Untung saja tangan gue cekatan dengan berpegangan pada daun pintu, jika tidak dorongan kuat dari tangan Tania ini bisa bikin kepala gue kejedot tembok. Sebelum gue berhasil mengatasi limbung, tiba-tiba saja dia sudah mencecar gue dengan ciumannya sampai gue enggak bisa nafas. Sejujurnya, gue terkejut mendapatkan perlakuan seperti ini dari Tania. Padahal saat sadar, dia enggak sudi menatap mata gue, lah ini malah nyosor begitu aja.
“Please…kendalikan diri lo, atau lo bakal nyesel seumur hidup!” gue ngejauhin tubuhnya yang sudah menghimpit badan gue. Gue gendong, lantas segera gue turunkan di atas Kasur. Soalnya Adik kecil gue mulai terbangun ketika dia semakin liar dengan ciumannya. Bagaimanapun juga gue laki-laki normal. Gue punya batasan dalam menahan diri, terutama untuk hal satu ini.
“Tolongin…panas…..!!!” tanpa kembali berfikir, dia mulai membuka resleting dressnya dengan mudah. Menampilkan tubuh sexy-nya yang kini hanya terbalut daleman dengan warna senada.
Gue menarik nafas panjang. Mencoba menetralkan sesak yang mulai menggerogoti dada gue, sementara adik kecil gue semakin liar tak terkendali. Bagaimanapun juga, gue enggak boleh menuruti apa yang adik gue mau, karena besok pagi gue pasti bakal dibunuh sama Tania, dan lebih parahnya gue pasti bakalan dilaporin polisi dengan alasan sudah memperkosa dia.
“Tania..please…stop!” gue menarik selimut dari bawah badan Tania, lantas segera menutupi tubuhnya sampai sebatas leher. Bodo amat kalau dia gelagapan. Mending dia yang gelagapan daripada adek gue yang minta dituntaskan.
“Panaaaas……!” bukannya menerima selimut itu, dia malah kembali menyingkapnya.
Apa cuma itu sih yang bisa dia ucapkan di saat seperti ini? dia udah mirip cacing kepanasan, gelinjatan enggak beraturan.
“Lo emang mau gue perkosa, ha?” gue naik ke atas Kasur. Lantas bermaksud kembali menggulung badan ramping itu dengan selimut agar dia tidak kemana-mana.

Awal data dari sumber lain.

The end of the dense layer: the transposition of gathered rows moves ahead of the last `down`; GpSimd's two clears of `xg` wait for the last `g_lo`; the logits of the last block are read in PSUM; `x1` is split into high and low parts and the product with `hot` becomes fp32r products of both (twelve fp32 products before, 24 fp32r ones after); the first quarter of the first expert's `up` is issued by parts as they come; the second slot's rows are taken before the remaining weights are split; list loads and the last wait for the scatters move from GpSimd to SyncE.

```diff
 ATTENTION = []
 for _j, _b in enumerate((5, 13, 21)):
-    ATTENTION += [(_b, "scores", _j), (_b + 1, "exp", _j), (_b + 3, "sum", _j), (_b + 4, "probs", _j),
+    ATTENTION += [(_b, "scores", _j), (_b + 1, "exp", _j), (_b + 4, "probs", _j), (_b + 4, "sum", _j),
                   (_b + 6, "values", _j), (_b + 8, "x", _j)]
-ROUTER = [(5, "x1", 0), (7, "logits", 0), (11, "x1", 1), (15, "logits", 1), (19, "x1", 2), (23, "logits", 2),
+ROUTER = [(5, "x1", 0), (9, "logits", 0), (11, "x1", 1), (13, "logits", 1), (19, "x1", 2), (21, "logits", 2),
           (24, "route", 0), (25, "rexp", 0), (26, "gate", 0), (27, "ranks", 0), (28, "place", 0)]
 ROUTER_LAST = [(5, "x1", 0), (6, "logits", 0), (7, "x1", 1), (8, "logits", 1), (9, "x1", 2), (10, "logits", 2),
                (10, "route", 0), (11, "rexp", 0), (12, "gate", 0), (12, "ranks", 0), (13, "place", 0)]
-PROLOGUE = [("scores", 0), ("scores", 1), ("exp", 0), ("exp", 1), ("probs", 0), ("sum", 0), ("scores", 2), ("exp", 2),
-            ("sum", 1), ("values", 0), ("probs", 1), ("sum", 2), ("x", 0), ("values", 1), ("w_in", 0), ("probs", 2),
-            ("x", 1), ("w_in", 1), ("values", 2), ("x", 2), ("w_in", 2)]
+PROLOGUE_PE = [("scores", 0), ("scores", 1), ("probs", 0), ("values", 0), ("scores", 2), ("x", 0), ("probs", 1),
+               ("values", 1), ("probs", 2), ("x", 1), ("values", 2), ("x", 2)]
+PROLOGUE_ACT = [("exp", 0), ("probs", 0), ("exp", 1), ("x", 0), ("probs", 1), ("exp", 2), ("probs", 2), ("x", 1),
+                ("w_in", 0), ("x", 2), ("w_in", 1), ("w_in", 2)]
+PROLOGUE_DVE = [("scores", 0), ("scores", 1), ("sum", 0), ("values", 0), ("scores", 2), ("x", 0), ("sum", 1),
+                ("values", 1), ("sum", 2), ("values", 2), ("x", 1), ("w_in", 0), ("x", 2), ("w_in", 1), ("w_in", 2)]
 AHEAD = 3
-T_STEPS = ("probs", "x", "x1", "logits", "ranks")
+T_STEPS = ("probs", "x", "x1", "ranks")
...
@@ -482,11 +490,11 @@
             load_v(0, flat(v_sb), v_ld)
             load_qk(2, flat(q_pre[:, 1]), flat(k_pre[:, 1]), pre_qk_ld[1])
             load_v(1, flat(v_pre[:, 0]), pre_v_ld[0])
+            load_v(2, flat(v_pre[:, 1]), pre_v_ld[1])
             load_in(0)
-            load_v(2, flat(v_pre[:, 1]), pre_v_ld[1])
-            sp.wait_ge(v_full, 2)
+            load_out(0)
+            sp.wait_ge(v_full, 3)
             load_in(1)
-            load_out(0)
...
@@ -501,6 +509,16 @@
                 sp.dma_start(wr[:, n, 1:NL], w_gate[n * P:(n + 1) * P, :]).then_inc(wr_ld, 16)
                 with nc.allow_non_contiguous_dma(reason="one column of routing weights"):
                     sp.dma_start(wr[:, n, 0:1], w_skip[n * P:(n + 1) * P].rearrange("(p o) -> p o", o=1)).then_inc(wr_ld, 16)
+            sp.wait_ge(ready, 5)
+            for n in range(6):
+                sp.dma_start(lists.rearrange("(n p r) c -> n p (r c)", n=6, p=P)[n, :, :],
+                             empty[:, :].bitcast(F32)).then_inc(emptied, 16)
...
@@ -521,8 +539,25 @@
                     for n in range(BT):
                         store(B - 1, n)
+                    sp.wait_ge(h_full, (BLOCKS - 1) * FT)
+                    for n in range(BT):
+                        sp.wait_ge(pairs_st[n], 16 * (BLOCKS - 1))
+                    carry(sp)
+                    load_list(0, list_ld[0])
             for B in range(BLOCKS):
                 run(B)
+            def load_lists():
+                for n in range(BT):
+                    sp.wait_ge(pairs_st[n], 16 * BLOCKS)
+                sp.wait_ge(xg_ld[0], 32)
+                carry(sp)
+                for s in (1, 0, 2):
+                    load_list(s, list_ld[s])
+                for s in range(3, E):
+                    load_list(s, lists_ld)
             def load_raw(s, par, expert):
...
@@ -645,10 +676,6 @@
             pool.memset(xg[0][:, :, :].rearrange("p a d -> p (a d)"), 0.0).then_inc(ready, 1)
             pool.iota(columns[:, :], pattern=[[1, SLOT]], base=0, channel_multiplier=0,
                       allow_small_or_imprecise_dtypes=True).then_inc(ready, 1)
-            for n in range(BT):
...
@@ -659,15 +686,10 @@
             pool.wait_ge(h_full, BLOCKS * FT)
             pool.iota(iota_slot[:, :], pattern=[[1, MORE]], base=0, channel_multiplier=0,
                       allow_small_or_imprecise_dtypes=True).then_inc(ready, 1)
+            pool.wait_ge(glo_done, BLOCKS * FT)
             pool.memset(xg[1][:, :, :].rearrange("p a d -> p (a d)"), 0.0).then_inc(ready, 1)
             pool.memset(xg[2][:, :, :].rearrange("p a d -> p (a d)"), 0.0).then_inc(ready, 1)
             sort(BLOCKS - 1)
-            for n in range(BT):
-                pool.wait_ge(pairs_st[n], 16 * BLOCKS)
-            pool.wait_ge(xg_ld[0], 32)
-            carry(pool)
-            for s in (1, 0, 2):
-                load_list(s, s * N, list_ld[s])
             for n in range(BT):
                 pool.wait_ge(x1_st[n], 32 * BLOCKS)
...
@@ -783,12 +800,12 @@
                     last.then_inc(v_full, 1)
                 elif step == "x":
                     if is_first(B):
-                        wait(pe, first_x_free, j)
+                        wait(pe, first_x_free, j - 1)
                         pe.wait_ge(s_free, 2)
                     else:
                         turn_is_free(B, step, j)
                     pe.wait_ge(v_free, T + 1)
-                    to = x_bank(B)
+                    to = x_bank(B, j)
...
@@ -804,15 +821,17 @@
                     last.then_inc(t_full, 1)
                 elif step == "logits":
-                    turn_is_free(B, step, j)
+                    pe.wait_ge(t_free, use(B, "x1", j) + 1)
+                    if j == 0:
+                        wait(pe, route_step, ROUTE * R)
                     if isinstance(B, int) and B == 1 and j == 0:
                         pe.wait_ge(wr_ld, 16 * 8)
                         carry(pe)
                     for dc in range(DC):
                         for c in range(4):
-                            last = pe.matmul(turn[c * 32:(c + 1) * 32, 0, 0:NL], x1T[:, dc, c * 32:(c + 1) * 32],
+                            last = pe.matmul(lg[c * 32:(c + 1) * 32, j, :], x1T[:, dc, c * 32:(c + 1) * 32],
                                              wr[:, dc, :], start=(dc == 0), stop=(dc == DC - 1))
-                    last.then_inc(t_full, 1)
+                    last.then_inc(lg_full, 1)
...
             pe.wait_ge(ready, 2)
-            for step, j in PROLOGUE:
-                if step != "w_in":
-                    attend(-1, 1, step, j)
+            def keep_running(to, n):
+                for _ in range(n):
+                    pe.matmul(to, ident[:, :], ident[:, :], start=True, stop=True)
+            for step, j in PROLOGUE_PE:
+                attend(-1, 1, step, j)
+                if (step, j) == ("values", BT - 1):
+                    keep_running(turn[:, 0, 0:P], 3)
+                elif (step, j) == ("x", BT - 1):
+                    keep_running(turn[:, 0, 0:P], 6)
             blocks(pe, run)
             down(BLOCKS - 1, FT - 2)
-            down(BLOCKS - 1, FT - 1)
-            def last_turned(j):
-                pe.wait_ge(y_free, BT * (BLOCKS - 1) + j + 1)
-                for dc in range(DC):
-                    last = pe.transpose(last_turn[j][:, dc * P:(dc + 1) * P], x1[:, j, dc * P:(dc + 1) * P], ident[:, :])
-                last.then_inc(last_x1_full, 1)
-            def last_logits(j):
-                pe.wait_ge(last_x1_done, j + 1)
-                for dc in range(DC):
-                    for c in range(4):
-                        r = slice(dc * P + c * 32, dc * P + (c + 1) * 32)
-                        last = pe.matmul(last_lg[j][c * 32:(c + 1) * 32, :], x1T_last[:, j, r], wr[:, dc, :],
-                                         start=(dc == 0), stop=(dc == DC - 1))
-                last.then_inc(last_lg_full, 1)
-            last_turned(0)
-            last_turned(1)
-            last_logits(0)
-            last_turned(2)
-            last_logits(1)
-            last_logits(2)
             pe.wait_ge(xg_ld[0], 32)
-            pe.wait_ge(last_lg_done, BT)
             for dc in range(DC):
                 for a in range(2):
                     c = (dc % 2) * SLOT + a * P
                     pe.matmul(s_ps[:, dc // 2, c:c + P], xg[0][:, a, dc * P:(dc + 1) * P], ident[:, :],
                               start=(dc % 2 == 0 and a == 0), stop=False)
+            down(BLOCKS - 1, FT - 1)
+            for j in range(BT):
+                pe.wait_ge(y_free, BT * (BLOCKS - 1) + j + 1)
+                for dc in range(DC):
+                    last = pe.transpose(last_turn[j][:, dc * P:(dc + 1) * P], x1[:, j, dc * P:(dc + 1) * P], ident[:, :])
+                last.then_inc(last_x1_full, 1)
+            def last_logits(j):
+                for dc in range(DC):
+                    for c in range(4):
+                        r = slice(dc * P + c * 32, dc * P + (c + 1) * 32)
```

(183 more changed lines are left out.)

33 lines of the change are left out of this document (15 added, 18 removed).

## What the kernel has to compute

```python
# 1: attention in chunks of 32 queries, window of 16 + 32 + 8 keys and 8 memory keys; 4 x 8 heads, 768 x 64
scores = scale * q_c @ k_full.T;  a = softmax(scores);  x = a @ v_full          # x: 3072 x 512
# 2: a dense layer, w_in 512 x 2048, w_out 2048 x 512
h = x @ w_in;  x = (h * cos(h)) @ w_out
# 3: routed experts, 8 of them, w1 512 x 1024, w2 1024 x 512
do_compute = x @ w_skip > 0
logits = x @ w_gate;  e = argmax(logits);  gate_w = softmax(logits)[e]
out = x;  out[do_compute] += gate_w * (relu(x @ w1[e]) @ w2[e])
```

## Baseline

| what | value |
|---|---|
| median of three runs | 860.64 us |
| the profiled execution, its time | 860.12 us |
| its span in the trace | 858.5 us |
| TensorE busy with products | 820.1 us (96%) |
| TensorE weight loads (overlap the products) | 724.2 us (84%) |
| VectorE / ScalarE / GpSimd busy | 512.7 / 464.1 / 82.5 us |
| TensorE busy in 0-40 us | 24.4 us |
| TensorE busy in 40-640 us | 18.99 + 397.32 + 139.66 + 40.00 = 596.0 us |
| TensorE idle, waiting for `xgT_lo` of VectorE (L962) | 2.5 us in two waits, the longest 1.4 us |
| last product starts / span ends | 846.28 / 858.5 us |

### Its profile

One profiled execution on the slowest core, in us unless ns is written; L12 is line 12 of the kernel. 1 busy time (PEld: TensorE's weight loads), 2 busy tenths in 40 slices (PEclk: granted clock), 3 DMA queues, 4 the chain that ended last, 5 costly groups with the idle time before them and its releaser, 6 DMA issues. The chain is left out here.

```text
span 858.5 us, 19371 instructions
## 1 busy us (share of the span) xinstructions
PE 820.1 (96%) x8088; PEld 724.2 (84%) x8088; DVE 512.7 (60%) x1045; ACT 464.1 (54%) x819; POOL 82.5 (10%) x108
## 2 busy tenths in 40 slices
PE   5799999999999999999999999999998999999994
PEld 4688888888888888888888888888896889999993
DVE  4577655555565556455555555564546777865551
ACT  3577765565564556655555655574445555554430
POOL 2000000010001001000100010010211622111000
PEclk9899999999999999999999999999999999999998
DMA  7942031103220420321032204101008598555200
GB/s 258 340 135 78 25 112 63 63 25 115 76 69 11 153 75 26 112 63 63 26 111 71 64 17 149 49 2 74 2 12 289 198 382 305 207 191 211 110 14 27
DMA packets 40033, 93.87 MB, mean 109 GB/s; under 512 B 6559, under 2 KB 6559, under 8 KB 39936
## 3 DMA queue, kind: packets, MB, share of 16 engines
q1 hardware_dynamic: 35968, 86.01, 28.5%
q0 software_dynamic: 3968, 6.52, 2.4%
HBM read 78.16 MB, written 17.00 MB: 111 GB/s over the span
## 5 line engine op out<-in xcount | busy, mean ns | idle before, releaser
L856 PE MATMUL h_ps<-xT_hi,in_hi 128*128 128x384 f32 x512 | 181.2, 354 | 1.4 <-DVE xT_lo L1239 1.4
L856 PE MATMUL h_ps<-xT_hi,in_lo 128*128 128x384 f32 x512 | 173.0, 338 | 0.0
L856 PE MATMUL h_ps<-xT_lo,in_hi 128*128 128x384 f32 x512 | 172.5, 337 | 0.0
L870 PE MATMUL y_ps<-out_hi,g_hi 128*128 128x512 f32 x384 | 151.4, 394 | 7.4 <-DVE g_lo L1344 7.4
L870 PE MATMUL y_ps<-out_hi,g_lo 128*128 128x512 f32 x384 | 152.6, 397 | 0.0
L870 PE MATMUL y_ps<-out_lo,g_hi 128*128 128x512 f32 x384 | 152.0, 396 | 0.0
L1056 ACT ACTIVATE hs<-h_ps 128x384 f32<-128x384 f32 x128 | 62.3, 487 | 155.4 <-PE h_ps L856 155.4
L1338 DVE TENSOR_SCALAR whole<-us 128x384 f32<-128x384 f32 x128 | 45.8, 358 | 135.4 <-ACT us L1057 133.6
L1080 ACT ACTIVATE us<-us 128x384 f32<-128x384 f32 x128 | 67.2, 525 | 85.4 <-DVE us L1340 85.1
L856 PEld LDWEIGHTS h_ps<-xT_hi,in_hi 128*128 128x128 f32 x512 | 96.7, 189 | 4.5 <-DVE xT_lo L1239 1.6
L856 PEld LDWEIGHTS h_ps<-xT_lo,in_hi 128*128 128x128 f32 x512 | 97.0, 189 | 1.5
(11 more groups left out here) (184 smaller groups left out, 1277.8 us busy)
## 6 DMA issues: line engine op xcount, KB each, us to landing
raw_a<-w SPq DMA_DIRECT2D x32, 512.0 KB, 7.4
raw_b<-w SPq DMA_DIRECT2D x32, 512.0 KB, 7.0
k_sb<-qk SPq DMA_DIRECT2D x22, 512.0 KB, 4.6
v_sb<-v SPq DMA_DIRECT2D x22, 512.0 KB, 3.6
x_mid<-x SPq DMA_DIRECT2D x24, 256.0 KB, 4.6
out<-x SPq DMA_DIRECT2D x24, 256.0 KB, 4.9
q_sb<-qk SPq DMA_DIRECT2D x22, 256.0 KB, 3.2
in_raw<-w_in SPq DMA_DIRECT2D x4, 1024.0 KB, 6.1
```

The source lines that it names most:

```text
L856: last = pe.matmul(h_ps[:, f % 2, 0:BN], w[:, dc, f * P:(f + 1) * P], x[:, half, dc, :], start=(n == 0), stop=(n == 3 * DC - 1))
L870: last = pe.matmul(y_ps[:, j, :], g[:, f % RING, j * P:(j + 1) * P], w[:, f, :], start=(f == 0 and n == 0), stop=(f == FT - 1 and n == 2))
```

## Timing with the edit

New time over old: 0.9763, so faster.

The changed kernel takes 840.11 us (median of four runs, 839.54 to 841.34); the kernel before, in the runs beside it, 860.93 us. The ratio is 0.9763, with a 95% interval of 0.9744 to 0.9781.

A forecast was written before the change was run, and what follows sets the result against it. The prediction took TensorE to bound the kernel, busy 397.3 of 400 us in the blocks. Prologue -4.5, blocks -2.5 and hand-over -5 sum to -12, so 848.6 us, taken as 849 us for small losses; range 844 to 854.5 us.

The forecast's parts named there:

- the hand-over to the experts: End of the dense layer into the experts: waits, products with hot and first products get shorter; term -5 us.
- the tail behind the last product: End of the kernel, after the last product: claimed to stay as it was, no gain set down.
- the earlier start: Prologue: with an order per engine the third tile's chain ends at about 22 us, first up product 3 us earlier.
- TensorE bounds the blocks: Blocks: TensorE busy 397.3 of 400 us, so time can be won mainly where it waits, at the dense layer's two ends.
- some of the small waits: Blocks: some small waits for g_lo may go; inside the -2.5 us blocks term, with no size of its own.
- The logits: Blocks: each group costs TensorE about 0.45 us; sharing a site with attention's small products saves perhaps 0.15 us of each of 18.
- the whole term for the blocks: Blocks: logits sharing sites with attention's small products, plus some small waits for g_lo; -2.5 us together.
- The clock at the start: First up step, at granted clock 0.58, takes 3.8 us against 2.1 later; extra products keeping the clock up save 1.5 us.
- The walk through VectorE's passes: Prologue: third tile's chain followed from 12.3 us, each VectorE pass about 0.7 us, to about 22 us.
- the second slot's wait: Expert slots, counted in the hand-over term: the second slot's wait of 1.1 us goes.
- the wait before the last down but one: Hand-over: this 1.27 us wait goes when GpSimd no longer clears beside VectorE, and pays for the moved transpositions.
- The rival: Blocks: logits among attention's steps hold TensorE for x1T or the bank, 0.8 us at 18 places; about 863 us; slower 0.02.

Namun sial, dia berhasil menarik lengan gue sampi gue terjatuh, dan kini dia berada tepat di atas gue.
Glek.
Gue menelan saliva dengan susah payah. Bagaimanapun juga Tania terlalu sayang untuk dilewatkan. Badannya yang serba singset karena sering nge-gym memberikan kenyamanan tersendiri bagi gue ketika tubuhnya menempel di tubuh gue. dada dan bokongnya yang berlekuk indah membuat tangan gue gatal ingin meremasnya.
“Puasin gue….” Desisnya di depan telinga gue.
Sebelum gue menjawab, tiba-tiba saja bibirnya kembali menyerang gue. Kali ini terasa lebih lembut dan menggairahkan. Gue enggak tahan kalau Cuma jadi patung. Tanpa peduli, gue balas ciumannya, dan tubuh gue semakin menegang ketika dia mendesah lirih.
Gue pikir, dia bakalan sadar setelah gue cium—meskipun gue tahu itu tidak mungkin. Justru setelah menerima cicuman gue, dia dengan beringasnya melepas kaos yang gue pakai lantas menciumi setiap jengkal dada gue.
Gue mengerang. Senikmat inikah rasanya bercinta dengan Tania Larasati? Bahkan setiap jengkal tubuhnya terasa sangat memabukkan dan menggoda. Tubuh yang ringkas dan padat serta rambutnya yang wangi membuat gue pengen melakukan lebih dari ini.
Tapi tunggu!
Felix!
Lo cowok sejati. Mana mungkin cowok sejati melakukan hal seperti ini tanpa persetujuan? Enggak, ini enggak bener. Lo pria sejati man! Lo bukan pengecut kayak pria brengsek tadi.
“Berhenti Tania!” gue mendorong tubuhnya menjauh lantas bergegas menarik selimut yang tadi urung gue pakai buat mbedong dia.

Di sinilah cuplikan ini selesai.